- **WORK TO BE COMPLETED**:
Tally the lines below that contain "LDWEIGHTS". The number is the whole answer.
· · · ·
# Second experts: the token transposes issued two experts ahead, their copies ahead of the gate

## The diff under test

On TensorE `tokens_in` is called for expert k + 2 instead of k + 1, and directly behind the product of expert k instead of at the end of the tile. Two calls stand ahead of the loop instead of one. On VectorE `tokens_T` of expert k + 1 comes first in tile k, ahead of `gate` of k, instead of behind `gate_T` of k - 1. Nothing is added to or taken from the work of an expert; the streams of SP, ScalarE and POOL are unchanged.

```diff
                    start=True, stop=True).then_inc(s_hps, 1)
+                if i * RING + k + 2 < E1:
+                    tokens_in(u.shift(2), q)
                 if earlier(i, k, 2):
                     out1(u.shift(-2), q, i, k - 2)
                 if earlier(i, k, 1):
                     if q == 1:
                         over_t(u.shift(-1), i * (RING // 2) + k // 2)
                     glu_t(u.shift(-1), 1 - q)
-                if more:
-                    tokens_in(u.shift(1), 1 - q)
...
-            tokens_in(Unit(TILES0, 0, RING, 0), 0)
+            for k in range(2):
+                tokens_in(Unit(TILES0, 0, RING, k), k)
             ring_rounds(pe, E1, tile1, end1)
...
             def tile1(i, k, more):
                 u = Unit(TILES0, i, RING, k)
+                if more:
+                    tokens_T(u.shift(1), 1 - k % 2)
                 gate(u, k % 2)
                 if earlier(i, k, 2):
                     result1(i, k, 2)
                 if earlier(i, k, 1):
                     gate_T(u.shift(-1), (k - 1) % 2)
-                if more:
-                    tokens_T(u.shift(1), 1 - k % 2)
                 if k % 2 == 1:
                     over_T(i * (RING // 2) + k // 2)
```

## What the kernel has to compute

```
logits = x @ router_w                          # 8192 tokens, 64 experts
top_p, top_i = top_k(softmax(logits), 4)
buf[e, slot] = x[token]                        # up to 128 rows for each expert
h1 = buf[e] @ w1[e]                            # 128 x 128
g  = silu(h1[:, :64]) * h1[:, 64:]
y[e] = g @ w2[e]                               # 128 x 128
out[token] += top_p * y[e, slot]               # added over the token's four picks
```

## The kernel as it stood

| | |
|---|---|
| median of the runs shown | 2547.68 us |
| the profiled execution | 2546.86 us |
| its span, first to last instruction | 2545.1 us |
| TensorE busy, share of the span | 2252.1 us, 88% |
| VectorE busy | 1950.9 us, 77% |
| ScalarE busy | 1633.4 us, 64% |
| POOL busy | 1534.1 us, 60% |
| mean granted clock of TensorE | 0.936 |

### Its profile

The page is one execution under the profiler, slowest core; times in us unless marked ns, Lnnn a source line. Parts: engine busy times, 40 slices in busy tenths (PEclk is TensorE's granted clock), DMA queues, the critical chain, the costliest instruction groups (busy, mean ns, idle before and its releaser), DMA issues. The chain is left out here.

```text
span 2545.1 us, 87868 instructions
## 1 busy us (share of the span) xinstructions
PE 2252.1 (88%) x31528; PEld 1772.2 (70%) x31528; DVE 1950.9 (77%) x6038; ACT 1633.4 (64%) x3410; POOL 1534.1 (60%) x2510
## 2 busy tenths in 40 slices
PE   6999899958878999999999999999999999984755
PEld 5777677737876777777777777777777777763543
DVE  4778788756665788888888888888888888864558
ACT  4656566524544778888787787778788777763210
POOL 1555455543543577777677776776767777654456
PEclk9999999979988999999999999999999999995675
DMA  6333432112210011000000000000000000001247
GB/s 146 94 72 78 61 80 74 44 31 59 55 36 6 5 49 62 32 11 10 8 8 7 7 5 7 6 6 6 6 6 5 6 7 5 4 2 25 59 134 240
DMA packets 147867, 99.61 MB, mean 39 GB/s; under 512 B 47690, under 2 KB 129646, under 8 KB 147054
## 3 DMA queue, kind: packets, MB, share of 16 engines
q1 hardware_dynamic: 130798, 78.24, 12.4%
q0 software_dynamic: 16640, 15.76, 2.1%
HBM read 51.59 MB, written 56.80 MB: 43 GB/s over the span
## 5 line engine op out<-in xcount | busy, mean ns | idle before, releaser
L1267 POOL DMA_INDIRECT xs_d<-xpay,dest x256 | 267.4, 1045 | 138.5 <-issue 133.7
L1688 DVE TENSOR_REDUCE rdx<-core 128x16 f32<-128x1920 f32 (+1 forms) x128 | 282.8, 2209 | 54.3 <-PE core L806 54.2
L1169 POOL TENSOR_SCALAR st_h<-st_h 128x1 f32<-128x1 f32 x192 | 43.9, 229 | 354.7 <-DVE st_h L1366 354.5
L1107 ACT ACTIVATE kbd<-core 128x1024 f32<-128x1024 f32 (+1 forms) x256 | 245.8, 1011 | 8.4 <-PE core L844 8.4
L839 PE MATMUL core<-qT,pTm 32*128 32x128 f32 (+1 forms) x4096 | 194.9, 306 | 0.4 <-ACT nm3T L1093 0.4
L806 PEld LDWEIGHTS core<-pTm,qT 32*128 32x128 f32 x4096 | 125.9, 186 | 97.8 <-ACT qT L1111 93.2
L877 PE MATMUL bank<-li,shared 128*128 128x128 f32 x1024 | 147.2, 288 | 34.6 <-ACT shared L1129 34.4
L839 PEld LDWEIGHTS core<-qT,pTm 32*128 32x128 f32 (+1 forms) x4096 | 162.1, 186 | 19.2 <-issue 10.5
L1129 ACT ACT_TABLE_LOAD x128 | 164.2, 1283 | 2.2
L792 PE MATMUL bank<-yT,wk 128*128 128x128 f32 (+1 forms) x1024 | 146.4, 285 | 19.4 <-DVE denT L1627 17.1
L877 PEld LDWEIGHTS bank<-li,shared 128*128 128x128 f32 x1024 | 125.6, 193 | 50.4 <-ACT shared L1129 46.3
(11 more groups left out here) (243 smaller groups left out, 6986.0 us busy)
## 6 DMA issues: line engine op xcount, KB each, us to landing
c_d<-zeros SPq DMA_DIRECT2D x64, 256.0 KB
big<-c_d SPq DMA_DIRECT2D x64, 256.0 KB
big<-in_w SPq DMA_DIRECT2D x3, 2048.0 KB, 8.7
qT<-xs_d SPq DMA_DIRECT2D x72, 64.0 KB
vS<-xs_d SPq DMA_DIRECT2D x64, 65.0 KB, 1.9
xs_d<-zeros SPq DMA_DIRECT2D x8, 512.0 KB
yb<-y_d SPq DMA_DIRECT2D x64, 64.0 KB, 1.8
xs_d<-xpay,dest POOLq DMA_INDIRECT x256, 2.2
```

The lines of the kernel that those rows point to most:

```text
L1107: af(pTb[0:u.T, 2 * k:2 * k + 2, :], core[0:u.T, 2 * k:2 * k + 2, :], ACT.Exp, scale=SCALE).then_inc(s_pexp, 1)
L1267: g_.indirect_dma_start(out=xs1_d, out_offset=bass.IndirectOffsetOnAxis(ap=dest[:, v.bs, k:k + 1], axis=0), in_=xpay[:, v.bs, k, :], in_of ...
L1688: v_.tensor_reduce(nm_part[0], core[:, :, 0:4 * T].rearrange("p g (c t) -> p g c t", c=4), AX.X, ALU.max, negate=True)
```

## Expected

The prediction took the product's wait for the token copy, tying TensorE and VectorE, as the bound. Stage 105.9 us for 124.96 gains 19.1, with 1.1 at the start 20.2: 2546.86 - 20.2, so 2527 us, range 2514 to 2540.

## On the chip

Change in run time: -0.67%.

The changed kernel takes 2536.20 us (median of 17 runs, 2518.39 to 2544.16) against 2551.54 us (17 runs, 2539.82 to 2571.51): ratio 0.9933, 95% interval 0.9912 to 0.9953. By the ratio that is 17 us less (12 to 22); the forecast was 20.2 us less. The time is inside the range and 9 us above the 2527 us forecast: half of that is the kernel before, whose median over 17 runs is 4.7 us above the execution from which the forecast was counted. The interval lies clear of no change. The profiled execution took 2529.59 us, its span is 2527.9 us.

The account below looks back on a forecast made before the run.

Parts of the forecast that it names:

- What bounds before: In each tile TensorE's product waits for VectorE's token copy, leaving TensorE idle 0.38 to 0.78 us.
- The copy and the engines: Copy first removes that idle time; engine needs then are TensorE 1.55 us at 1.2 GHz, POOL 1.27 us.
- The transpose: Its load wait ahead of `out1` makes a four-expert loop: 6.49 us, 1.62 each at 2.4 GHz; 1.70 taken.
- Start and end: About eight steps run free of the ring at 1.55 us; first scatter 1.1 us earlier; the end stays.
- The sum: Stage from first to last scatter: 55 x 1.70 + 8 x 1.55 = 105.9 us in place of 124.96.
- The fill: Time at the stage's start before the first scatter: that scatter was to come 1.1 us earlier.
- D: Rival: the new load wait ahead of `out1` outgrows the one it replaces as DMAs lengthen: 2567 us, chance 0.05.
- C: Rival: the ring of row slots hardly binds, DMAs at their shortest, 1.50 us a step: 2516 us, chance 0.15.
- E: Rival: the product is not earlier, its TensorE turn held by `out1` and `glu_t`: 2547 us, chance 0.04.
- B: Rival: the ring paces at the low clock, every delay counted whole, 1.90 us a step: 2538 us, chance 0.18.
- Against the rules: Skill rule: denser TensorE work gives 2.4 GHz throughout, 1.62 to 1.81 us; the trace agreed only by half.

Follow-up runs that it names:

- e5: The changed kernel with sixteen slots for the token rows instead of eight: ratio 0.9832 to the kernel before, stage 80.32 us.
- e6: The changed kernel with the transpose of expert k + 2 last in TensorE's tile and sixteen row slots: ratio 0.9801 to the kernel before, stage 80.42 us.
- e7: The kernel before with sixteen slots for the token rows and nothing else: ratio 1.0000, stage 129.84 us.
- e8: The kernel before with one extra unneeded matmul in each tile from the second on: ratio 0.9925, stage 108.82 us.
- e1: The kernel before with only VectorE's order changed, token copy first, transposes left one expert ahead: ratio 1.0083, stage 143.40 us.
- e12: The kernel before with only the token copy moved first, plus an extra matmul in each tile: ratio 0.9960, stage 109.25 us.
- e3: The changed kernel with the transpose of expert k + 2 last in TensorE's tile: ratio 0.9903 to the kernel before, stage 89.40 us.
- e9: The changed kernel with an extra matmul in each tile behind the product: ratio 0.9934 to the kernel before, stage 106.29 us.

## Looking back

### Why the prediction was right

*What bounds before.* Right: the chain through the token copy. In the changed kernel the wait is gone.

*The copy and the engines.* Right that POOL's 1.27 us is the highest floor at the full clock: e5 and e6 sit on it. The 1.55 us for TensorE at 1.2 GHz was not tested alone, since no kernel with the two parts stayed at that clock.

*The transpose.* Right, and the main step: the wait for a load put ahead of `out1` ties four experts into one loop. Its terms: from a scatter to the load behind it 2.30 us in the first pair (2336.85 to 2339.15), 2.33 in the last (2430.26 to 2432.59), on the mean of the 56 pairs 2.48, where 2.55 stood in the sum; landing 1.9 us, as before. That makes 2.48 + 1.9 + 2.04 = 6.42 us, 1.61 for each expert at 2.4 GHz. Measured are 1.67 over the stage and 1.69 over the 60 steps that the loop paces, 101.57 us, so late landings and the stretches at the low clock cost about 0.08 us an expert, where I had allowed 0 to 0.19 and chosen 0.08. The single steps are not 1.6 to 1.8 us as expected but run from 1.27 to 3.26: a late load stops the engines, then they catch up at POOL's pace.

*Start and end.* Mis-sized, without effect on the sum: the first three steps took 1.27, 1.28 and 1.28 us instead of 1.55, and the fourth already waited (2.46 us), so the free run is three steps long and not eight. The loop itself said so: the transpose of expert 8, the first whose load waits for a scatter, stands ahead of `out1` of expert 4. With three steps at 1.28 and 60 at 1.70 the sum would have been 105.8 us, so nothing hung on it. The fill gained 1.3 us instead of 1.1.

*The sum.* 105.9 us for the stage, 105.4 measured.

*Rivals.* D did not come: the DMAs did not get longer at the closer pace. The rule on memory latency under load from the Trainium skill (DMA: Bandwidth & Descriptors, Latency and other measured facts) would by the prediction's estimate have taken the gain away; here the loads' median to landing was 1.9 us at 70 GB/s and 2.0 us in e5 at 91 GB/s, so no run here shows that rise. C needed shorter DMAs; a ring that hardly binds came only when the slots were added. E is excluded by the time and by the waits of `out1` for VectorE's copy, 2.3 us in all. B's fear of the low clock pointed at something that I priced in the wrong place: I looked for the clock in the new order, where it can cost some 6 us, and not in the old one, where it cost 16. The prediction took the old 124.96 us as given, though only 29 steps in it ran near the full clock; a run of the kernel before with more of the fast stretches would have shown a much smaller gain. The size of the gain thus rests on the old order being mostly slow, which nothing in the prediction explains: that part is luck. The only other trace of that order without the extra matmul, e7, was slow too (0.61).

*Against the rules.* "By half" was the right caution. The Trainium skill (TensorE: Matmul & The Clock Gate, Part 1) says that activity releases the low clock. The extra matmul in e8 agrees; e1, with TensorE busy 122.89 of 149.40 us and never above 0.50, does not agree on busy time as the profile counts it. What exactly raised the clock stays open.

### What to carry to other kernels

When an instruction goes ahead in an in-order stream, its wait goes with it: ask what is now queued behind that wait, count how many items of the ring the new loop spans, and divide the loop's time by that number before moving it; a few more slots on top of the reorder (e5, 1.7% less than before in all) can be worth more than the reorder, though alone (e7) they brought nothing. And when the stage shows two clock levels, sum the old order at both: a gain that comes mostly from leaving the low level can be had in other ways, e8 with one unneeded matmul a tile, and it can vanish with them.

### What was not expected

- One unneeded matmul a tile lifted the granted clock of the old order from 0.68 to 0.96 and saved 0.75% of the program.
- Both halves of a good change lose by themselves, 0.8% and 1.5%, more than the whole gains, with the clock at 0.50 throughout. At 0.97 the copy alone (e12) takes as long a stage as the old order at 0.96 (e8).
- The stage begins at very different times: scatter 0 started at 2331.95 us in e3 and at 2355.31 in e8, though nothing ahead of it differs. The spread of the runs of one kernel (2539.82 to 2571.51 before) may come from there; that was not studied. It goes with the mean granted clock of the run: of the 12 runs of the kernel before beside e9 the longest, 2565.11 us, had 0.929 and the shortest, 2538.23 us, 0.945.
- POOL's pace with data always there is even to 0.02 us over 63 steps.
· · · ·
- **RESPONSE**:
3